Like Brown, Szink argues that Nephi’s account in 1 Nephi is influenced by the fact that he wrote it some thirty years after its occurrence. Nephi was able to sort through the material in the large plates and select those things which would “persuade men to come unto the God of Abraham” (1 Nephi 6:3–4). Szink implies that the Book of Mormon might reflect Nephi’s hindsight in recognizing the significant number of similarities between the Nephite and Israelite exodus.6
Recurring Exodus More importantly, Tate and Brown also note that the exodus, a departure from one land to another in search of a new inheritance, continues even after the Nephites reach the promised land. Tate points out that after this initial exodus the pattern recurs both for the Nephite people as a whole and in the personal conversions of the Nephites. He notes that exodus recurs for the Nephite people as a whole in the accounts of Alma1 and his followers, the people of Limhi, and the Jaredites, and that “each individual conversion reenacts the exodus.”7 As evidence that individual conversion reenacts the exodus, Tate refers to Alma2 description of his conversion experience in terms of exodus.8
Like Tate, Brown also notes how the exodus pattern continues throughout the Book of Mormon. Brown discusses the exoduses of both the people of Limhi and Alma1, pointing out that in both cases it is the Lord who delivers the people from bondage. Brown notes such similarities between these later Nephite exoduses and the Israelite exodus as the fact that both the Israelites and the Nephites take their flocks and herds with them, and that the Lord eventually softens the hearts of the Egyptians, as he would later soften the hearts of the Lamanite overseers.

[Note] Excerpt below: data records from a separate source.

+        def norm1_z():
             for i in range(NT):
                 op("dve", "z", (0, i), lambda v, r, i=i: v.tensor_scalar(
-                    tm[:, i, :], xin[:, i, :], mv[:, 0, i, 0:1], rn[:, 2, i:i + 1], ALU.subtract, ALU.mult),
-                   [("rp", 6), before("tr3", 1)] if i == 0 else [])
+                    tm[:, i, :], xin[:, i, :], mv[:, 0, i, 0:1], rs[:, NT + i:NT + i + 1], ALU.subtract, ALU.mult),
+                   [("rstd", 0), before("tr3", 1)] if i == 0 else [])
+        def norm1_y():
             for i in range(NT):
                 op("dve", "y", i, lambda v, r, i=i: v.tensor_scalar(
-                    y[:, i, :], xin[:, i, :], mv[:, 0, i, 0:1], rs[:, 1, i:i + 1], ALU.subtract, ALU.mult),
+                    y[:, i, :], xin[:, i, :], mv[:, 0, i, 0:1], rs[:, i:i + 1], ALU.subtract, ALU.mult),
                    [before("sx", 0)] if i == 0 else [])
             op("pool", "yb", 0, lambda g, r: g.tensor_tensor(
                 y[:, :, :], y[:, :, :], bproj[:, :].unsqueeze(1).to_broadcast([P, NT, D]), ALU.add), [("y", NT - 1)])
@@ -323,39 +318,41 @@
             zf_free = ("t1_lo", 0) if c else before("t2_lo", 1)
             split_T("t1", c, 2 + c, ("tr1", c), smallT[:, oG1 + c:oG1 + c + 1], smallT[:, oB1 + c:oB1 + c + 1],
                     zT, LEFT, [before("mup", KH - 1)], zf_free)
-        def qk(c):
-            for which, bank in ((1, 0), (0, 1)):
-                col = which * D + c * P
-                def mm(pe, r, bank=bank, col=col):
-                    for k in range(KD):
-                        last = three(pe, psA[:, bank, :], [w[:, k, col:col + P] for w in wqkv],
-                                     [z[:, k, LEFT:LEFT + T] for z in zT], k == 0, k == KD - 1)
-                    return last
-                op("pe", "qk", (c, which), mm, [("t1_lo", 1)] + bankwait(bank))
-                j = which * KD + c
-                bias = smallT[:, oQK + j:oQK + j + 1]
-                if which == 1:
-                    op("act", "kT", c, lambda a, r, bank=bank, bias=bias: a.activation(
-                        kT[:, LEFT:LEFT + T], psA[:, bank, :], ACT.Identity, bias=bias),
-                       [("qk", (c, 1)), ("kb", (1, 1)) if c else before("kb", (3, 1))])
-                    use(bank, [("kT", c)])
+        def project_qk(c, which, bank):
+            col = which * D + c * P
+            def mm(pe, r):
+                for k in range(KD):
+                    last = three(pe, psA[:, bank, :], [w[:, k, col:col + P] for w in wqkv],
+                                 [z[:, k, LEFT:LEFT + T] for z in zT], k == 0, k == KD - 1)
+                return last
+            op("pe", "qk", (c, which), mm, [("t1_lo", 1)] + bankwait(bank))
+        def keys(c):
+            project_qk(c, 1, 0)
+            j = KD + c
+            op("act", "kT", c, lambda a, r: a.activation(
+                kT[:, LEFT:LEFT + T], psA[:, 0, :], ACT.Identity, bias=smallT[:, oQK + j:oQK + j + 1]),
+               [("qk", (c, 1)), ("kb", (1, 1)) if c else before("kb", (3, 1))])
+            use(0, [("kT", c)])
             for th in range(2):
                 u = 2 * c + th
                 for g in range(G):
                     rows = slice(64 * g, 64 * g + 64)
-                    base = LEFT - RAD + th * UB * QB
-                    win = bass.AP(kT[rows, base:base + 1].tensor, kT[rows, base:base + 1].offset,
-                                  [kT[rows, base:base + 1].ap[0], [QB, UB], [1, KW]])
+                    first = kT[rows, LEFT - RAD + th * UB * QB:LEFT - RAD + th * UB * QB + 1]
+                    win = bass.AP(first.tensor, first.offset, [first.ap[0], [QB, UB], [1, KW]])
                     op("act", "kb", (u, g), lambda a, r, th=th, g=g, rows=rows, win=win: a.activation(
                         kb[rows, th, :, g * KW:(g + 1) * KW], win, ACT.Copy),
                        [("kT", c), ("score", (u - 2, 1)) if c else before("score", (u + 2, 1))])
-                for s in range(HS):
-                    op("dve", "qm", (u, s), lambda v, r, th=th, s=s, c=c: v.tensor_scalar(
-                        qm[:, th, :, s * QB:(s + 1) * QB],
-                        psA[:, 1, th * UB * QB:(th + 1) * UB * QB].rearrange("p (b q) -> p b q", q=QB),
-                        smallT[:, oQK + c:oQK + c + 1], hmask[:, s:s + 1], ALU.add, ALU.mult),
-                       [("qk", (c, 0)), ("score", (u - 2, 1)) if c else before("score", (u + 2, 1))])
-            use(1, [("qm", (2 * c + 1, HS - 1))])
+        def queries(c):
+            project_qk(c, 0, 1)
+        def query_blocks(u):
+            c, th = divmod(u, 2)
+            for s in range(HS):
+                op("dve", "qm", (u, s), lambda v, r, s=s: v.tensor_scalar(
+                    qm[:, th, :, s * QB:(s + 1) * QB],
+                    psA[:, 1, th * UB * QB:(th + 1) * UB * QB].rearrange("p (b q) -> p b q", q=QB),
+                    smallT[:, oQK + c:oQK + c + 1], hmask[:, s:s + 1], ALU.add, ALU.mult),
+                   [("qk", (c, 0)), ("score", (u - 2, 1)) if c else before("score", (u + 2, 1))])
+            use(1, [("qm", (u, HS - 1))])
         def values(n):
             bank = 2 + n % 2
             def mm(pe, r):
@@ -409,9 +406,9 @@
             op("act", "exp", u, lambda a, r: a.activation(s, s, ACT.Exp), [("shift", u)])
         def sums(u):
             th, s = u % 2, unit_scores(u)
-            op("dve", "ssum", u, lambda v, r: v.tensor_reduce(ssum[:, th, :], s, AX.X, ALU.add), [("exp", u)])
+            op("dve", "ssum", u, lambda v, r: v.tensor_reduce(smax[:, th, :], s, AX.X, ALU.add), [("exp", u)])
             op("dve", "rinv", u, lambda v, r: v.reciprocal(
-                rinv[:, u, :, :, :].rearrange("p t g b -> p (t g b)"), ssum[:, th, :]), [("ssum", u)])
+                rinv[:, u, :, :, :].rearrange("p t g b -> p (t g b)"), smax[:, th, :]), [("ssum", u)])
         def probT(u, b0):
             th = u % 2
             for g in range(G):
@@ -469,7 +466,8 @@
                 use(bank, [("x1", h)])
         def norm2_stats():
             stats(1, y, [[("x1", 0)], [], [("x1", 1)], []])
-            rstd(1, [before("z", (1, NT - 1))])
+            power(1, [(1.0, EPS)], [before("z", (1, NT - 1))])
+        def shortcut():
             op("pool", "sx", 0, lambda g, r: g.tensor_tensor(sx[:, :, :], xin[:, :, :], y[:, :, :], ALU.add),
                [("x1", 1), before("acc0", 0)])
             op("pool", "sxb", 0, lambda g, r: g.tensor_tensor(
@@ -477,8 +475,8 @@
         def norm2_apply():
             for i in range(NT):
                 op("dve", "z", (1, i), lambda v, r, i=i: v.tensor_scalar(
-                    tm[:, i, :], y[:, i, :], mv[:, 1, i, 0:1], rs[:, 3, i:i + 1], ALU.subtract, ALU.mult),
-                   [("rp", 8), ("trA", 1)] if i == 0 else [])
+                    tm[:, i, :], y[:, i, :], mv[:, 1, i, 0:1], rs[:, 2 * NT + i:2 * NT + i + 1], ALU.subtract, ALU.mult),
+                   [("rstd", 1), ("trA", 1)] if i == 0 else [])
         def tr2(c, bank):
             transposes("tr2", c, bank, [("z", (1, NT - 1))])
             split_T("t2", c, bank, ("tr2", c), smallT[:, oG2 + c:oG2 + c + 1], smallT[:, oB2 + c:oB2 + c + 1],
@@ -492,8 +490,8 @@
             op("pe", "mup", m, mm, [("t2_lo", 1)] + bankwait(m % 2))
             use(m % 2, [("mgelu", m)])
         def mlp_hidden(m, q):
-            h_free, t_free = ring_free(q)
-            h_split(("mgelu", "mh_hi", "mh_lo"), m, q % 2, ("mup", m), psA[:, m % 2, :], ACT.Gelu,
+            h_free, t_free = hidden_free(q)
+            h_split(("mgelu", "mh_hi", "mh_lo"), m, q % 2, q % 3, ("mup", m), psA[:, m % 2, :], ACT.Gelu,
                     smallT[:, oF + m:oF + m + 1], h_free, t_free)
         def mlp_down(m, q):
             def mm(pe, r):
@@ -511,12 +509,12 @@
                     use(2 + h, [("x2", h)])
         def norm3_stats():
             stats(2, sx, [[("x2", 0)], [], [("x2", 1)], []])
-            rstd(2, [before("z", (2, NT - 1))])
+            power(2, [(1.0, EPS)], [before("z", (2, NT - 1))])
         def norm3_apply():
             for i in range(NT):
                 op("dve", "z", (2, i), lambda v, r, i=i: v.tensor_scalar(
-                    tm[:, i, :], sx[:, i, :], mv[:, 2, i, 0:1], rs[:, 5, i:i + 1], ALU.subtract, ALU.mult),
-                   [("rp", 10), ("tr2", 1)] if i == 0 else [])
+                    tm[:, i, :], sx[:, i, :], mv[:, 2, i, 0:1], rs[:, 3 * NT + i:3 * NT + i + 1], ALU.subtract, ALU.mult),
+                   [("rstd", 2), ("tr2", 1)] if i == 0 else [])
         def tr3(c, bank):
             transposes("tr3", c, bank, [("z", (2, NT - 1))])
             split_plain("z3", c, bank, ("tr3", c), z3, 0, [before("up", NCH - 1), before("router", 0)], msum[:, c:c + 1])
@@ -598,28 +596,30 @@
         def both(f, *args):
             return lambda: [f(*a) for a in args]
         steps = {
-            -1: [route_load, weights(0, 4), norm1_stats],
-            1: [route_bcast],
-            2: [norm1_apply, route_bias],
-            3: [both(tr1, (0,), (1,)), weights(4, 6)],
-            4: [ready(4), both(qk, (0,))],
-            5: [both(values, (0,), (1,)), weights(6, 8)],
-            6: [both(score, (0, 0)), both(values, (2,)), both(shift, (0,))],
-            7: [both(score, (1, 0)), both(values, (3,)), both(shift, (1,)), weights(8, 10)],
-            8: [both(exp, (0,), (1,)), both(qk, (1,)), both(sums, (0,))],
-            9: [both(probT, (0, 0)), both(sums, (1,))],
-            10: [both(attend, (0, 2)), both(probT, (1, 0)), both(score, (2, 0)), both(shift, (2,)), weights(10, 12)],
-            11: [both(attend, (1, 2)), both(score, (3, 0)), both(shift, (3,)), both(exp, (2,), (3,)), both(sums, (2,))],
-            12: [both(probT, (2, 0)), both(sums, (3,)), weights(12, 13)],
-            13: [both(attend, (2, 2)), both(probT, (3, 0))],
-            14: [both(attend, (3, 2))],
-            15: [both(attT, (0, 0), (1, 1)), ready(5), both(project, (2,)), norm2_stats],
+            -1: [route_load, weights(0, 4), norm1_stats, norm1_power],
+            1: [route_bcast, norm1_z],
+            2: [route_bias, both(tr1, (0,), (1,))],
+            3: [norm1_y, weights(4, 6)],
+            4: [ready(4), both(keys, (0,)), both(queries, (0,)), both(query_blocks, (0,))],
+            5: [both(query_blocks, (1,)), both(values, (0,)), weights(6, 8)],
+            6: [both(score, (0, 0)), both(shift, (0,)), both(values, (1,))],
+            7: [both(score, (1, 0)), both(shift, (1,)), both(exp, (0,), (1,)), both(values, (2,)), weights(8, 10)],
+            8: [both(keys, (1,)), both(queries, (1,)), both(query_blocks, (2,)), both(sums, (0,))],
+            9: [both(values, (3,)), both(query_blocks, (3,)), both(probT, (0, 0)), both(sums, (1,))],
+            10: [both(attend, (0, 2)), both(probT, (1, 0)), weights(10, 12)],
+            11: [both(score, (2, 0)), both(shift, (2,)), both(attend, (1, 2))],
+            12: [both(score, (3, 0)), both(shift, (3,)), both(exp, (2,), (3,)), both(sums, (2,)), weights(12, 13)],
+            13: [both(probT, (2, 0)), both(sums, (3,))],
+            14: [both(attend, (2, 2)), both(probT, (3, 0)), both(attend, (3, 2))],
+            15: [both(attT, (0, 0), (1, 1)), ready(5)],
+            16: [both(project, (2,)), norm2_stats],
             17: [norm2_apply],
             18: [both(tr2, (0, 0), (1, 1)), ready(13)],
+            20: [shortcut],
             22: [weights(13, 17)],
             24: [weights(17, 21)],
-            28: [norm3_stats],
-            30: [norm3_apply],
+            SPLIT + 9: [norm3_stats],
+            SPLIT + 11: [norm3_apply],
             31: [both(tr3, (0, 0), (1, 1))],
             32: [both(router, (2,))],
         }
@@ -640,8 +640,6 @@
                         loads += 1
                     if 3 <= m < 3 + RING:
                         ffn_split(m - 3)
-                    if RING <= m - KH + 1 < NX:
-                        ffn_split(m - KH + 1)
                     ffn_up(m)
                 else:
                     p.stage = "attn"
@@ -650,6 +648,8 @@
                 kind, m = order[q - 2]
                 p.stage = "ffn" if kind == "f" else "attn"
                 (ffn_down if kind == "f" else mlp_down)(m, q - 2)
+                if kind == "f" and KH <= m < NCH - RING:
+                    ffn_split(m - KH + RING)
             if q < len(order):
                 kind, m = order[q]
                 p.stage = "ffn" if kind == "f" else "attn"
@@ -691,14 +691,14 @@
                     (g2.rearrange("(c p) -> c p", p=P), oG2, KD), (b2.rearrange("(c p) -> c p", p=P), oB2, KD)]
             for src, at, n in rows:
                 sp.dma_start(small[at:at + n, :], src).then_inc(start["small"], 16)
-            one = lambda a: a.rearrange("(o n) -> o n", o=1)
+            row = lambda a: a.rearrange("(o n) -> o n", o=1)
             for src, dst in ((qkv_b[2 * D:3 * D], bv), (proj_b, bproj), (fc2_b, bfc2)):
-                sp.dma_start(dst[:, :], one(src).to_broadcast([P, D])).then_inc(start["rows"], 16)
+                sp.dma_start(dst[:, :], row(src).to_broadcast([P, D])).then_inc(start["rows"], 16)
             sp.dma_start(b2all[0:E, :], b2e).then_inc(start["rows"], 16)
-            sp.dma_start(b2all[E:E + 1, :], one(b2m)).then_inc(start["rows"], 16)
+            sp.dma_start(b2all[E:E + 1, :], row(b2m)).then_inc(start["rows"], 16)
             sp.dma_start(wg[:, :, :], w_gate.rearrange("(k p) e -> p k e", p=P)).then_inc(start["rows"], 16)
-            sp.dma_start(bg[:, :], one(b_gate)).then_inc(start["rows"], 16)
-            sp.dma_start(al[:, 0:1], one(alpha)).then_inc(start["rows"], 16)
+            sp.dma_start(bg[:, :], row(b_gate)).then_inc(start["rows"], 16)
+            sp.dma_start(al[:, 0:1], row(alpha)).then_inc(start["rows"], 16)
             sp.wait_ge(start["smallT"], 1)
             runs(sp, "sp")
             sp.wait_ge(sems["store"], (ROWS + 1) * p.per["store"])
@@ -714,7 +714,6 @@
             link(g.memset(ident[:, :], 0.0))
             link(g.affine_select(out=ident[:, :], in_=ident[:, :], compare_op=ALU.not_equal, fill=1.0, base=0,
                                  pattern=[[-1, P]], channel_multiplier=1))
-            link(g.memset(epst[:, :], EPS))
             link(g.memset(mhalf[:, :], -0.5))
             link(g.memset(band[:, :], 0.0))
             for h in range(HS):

Interpreting the Significance of Exodus Scholars have likewise considered at length the continuation of exodus throughout Nephite history. Tate suggests that the exodus pattern in the Book of Mormon acts as a type which “unifies the work structurally and thematically.”9 Professor Bruce W. Jorgensen also examined the Book of Mormon typologically, but focused on Lehi’s dream rather than the exodus pattern as the key to understanding the Book of Mormon’s typological unity.10 Similarly, a host of scholars have addressed exodus typology in the Bible. However, Tate’s piece is significant because it is the first to examine how exodus works as a type in the Book of Mormon.
Tate argues that recurring exodus in the Book of Mormon not only looks back to the Israelite exodus, but forward to Christ. As Tate concludes, each exodus is “pointing back to the original Exodus and adumbrating the fulfillment of each type in Christ.”11 Tate points out that just as the Old Testament exodus typology is fulfilled in the New Testament, so Book of Mormon exodus typology prior to 3 Nephi is fulfilled in Christ’s appearance to the Nephites.
Unlike Tate’s, Brown’s approach to exodus is not directly typological. Brown insists that the Nephites see the exodus experience as a proof of God’s power. Thus, Nephi, Helaman’s son, refers to the exodus in his sermon atop the garden tower as a proof that God has the ability to fulfill all His words.12 However, Brown also recognizes that the exodus acts as a type for deliverance from sin through the atonement, and refers to Alma’s personal conversion story in which Alma describes his repentance in terms of Israel’s deliverance from Egypt to illustrate that the exodus is a type for the effects of the atonement.
A Summary of the Research I have focused on the work of Tate, Brown, and Szink because their essays delve into the significance of exodus in the Book of Mormon, and, cumulatively, their work clearly establishes the many parallels between the Nephite journey to the promised land and the Israelite exodus. Further, these scholars establish that the exodus pattern, collectively (as a people) and individually, was a conscious reenactment by the Nephites. With the exception of Szink, their essays also note that the exodus pattern recurs throughout the Book of Mormon. Yet despite this solid foundation of research, perhaps not enough has been said about one of the most intriguing elements of their discussion—why the exodus pattern continues even after the Nephites reach the promised land.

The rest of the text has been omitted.